Mod is a CSS framework that accelerates SaaS development with a comprehensive library of ready to use UI components.
Requestly is a lightweight, git-native API client that enables effortless testing and collaboration without requiring a login.
Last updated: April 4, 2026
Visual Comparison
Mod

Requestly

Feature Comparison
Mod
Extensive Component Library
Mod provides an expansive suite of over 88 meticulously crafted, reusable UI components. This library covers the entire spectrum of interface needs for a SaaS product, including complex data tables, interactive forms, navigation bars, modals, cards, buttons, and feedback elements like alerts and toasts. Each component is built with accessibility and semantic HTML in mind, ensuring a solid foundation. This depth means developers rarely need to build common elements from scratch, instead assembling interfaces from reliable, pre-tested building blocks. The components are designed to work in harmony, guaranteeing visual consistency across your entire application without any extra effort.

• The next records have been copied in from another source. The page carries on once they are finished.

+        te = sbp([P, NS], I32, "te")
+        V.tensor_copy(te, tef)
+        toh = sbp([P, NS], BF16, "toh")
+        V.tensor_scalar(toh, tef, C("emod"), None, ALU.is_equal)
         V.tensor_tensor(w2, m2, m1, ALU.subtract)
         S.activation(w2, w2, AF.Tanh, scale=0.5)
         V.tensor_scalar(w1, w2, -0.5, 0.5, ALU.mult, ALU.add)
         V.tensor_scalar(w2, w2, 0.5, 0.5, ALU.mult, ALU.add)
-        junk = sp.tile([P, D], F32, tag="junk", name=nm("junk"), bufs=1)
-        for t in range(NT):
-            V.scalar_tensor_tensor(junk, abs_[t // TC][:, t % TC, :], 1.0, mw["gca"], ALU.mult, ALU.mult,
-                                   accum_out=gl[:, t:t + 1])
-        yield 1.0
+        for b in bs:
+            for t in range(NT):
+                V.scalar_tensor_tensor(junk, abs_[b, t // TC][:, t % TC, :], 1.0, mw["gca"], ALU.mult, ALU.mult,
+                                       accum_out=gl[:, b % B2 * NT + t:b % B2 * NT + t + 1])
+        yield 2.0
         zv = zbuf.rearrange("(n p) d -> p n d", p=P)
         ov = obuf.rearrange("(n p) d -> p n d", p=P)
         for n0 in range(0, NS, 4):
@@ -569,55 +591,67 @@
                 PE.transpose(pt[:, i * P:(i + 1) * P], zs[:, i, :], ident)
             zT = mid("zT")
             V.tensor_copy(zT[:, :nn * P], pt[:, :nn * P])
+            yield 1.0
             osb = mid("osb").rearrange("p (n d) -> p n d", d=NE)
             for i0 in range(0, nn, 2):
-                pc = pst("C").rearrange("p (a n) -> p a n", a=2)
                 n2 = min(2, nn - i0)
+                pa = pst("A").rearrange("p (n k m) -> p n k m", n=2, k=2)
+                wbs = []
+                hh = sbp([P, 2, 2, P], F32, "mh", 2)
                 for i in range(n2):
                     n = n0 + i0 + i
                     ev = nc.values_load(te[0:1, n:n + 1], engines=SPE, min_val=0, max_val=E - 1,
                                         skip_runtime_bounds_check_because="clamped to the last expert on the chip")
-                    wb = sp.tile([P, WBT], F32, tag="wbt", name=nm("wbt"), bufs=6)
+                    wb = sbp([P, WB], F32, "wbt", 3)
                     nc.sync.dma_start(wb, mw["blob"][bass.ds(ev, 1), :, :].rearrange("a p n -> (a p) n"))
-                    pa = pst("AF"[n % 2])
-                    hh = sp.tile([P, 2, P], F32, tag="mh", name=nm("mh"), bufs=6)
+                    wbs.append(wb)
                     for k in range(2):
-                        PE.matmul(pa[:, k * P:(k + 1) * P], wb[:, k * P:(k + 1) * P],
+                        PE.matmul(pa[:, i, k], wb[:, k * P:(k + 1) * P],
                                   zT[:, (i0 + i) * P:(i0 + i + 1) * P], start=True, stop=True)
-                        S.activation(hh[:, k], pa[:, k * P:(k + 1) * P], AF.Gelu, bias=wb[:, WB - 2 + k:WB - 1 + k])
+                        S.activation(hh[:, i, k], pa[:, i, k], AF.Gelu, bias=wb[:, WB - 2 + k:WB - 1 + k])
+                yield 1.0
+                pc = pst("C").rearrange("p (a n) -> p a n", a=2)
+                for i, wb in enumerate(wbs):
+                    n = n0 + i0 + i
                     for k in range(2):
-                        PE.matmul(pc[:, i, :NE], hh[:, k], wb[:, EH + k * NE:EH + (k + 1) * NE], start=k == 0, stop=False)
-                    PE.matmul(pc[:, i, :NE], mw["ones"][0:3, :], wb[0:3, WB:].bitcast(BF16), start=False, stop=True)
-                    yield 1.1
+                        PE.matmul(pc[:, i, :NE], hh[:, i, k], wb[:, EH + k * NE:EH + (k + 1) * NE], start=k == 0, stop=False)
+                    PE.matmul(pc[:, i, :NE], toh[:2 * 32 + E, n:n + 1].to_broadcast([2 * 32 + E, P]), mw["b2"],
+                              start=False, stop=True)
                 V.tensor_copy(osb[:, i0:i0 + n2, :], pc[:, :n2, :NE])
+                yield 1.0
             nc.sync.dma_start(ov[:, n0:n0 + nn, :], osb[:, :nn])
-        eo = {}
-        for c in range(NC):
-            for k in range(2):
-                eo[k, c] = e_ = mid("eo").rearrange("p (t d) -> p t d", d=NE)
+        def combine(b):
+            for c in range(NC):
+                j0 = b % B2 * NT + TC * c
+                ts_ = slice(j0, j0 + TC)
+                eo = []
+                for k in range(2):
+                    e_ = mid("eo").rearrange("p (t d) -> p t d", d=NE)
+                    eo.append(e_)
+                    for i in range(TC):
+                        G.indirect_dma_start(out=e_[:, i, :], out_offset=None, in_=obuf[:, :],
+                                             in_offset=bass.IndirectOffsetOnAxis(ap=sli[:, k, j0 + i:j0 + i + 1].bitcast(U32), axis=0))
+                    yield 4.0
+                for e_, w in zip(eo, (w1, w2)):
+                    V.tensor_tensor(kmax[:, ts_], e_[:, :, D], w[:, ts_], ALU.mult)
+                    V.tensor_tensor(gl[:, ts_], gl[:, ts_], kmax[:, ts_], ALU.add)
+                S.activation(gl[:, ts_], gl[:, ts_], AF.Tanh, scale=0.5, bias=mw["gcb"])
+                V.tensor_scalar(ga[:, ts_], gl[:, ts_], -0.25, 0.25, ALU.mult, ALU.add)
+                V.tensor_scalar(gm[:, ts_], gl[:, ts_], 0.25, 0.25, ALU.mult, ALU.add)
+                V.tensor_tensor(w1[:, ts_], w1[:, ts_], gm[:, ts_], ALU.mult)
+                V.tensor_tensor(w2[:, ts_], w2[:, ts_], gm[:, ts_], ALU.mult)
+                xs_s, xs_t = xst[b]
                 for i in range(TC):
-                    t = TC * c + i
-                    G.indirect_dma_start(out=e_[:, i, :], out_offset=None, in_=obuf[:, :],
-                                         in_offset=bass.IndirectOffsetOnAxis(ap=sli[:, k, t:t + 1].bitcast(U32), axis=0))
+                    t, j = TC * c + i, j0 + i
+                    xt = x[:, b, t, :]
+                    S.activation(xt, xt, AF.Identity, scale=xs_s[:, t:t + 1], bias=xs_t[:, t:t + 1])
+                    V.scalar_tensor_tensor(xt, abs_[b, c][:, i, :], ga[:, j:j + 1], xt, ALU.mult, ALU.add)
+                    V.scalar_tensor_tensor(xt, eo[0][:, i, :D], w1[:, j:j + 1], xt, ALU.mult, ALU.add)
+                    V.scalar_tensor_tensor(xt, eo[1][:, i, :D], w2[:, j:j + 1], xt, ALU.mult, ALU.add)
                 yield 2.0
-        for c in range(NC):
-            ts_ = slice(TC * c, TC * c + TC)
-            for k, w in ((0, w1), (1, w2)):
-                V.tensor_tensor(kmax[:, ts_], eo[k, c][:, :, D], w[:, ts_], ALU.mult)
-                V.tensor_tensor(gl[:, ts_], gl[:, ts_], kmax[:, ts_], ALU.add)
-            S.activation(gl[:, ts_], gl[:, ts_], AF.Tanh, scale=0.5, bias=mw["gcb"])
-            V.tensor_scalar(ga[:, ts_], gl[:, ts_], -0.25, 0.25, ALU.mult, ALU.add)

Comprehensive Design System & Theming
Beyond individual components, Mod delivers a complete, coherent design system. This includes 168 distinct style utilities and two fully realized themes (light and dark) that can be applied globally. The system encompasses typography scales, a cohesive color palette with semantic meaning, consistent spacing units, and shadow elevations. The built-in, easy-to-implement dark mode support is a significant advantage for modern applications. This systematic approach ensures that every element you place adheres to the same visual rules, creating a professional and polished look that users instinctively trust, all without requiring a dedicated designer.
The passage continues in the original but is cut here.